Training loss is not decreasing using TFBertModel

I have used the TFBertModel and AutoModel from the transformer library for training a two-class classification task and the training loss is not decreasing.

bert = TFBertModel.from_pretrained('bert-base-uncased')
input_ids = tf.keras.layers.Input(shape=(SEQ_LEN,), name='input_ids', dtype='int32')
mask = tf.keras.layers.Input(shape=(SEQ_LEN,), name='attention_mask', dtype='int32')
embeddings = bert(input_ids, attention_mask=mask)[1]
X = tf.keras.layers.Dropout(0.1)(embeddings)
X = tf.keras.layers.Dense(128, activation='relu')(X)
y = tf.keras.layers.Dense(1, activation='sigmoid', name='outputs')(X)
bert_model = tf.keras.Model(inputs=[input_ids, mask], outputs=y)
bert_model.compile(optimizer='adam', loss='binary_crossentropy', metrics=['accuracy'])

But when I use the TFBertForSequenceClassification model the model converges fast and the training loss reaches zero.

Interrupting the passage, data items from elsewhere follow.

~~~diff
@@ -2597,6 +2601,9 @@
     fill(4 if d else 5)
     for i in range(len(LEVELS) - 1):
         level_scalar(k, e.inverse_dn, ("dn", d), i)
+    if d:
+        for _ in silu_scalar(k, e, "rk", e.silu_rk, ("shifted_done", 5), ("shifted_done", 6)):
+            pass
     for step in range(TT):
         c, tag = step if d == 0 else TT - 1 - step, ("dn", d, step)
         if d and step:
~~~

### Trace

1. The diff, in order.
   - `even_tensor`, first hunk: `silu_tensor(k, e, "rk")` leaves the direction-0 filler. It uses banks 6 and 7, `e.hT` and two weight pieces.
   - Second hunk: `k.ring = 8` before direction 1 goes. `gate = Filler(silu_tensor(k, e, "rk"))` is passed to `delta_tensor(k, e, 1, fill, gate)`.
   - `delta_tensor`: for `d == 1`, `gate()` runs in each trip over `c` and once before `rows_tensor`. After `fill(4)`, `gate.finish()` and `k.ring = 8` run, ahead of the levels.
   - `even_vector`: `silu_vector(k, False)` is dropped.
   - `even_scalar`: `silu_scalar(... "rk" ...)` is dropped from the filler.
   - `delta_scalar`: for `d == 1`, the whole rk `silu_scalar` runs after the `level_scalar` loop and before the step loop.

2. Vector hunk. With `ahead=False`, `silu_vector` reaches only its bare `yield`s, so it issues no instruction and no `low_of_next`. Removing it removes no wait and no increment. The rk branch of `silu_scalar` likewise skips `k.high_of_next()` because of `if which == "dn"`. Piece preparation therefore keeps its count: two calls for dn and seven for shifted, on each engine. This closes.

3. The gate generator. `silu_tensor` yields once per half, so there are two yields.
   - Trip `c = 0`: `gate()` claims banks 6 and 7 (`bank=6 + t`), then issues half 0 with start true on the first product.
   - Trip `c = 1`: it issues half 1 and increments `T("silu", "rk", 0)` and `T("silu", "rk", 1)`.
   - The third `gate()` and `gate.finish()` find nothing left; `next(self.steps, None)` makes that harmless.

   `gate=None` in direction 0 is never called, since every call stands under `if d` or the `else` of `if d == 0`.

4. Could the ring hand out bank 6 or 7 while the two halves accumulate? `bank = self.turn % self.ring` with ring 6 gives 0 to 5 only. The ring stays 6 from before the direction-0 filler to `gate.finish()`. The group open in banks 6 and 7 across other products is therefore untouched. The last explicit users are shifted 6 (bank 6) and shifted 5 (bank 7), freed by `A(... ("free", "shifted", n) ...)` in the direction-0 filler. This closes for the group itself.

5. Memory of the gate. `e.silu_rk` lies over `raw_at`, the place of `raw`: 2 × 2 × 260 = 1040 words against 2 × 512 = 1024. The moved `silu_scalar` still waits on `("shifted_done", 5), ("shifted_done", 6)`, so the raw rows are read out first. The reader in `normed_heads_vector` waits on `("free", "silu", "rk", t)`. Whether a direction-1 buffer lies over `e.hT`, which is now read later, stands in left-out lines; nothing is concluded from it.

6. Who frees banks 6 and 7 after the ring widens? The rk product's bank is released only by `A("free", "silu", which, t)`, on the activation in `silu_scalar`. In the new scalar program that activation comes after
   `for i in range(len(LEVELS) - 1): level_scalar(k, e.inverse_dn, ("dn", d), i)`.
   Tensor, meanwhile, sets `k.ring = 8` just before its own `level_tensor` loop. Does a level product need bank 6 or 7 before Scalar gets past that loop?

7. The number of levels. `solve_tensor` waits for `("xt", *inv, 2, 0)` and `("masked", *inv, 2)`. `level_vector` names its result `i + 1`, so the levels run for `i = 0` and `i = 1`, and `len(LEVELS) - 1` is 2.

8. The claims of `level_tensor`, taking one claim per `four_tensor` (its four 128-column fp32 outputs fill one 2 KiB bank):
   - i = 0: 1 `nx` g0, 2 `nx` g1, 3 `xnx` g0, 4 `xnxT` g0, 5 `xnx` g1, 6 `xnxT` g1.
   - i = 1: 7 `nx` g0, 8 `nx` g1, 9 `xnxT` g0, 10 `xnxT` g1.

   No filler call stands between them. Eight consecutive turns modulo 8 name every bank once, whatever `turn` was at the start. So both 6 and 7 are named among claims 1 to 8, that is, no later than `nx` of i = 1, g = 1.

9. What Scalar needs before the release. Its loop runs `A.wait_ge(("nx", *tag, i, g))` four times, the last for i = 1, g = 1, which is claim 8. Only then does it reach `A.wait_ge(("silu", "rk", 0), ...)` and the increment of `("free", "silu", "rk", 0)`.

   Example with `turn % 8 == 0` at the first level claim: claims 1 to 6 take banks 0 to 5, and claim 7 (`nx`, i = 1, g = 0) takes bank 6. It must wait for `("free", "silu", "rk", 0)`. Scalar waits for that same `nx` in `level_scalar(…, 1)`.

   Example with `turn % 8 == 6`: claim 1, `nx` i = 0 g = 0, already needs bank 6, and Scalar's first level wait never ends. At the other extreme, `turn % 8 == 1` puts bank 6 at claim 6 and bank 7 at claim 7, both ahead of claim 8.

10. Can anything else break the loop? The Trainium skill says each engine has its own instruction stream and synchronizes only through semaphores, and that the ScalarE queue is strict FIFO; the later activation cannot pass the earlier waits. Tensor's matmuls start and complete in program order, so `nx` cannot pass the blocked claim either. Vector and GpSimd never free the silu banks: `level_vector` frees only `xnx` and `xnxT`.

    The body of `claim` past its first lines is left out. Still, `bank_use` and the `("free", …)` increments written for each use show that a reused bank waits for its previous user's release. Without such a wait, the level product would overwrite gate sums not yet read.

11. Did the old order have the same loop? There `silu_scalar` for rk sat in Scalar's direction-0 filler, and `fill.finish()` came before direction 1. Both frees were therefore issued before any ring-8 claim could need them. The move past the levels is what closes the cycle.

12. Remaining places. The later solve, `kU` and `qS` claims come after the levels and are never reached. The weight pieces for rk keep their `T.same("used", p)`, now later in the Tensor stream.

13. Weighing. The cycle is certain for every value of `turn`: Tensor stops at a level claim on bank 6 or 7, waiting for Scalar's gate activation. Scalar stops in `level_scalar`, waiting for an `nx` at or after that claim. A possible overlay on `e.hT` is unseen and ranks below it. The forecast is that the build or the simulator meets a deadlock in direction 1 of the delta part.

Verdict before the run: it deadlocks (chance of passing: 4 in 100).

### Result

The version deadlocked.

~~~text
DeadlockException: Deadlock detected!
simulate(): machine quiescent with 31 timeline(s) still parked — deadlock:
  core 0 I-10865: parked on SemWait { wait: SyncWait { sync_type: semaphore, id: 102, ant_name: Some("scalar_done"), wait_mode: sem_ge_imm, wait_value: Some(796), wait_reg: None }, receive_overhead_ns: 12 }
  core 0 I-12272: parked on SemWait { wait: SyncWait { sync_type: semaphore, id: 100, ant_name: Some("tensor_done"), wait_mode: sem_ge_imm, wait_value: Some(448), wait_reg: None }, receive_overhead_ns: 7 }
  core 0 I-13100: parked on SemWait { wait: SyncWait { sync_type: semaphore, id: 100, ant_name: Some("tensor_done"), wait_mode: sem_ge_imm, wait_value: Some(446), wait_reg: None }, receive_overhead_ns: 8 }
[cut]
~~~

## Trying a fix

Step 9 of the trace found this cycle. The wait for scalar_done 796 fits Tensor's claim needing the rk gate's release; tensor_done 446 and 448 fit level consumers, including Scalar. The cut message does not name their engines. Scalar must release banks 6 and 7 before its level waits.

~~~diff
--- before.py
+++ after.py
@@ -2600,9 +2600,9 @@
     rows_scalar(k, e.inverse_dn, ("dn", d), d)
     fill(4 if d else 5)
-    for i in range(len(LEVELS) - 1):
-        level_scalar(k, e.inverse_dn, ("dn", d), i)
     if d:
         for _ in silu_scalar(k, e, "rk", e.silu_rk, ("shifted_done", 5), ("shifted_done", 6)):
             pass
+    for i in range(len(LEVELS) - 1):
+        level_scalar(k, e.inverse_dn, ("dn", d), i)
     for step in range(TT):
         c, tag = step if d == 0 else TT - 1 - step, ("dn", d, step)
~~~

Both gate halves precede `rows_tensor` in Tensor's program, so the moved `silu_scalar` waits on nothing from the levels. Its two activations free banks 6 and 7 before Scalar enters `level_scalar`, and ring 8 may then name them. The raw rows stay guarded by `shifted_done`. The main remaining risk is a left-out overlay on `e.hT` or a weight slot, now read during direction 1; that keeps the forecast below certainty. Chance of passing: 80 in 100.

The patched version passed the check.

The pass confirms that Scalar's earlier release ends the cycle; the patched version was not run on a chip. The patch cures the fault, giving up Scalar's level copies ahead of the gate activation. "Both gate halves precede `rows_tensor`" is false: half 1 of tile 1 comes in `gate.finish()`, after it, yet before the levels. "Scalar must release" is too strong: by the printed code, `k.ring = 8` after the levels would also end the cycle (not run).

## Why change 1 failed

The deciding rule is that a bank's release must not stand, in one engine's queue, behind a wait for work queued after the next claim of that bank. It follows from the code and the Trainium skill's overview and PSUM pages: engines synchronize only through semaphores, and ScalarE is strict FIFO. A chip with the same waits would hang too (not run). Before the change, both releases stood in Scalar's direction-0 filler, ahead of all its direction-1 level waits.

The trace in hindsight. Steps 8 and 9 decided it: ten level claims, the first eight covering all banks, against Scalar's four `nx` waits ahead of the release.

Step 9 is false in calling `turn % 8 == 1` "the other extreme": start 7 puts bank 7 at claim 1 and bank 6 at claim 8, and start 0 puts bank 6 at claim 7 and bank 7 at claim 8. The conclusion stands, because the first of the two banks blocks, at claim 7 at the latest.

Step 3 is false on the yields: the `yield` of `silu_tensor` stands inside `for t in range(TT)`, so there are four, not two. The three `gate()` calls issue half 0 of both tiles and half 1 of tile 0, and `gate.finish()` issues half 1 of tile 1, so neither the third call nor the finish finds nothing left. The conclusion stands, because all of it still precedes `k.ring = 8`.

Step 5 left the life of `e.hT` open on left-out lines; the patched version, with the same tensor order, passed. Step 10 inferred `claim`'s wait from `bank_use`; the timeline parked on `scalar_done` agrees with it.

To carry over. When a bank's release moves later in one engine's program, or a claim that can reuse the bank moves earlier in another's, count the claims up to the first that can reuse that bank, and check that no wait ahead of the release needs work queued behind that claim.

bert_model = TFBertForSequenceClassification.from_pretrained('bert-base-uncased',num_labels=2)
loss = tf.keras.losses.SparseCategoricalCrossentropy(from_logits=True)
metric = tf.keras.metrics.SparseCategoricalAccuracy('accuracy')
optimizer = tf.keras.optimizers.Adam(learning_rate=2e-5,epsilon=1e-08)
bert_model.compile(loss=loss, optimizer=optimizer, metrics=[metric])

I want to use the sequence output of BERT and hence I need to load the model with TFBertModel or something similar which returns the outputs of BERT.

@Rocketknight1

Your code in the first block looks like it would work. I suspect the problem is one of two things:

  1. The dropout may prevent the model from fully converging.
  2. The default learning rate for Adam is 1e-3, which is much too high for training Transformer models. Try learning rates in the range 1e-5 to 1e-4. If training loss is still not decreasing even with a lower learning rate and no dropout then let me know and I’ll investigate further.
1 Like

Thank you for your reply. I eliminated the dropout layer and changed the learning_rate value to smaller value and it worked!

I’m trying to fine-tune using “google/mobilebert-uncased” but it seems that the model is not learning and the loss is too high. When I fine-tuned bert uncased using the same dataset and hyperparameters, the model converged and got acc of 92. I’m using the default lr=2e-5 and tried other values too. Any suggestions?

1 Like

Any follow up here? I recently tried to fine tune “google/mobilebert-uncased” model. I observed similar not learning behavior as well. What might cause the problem?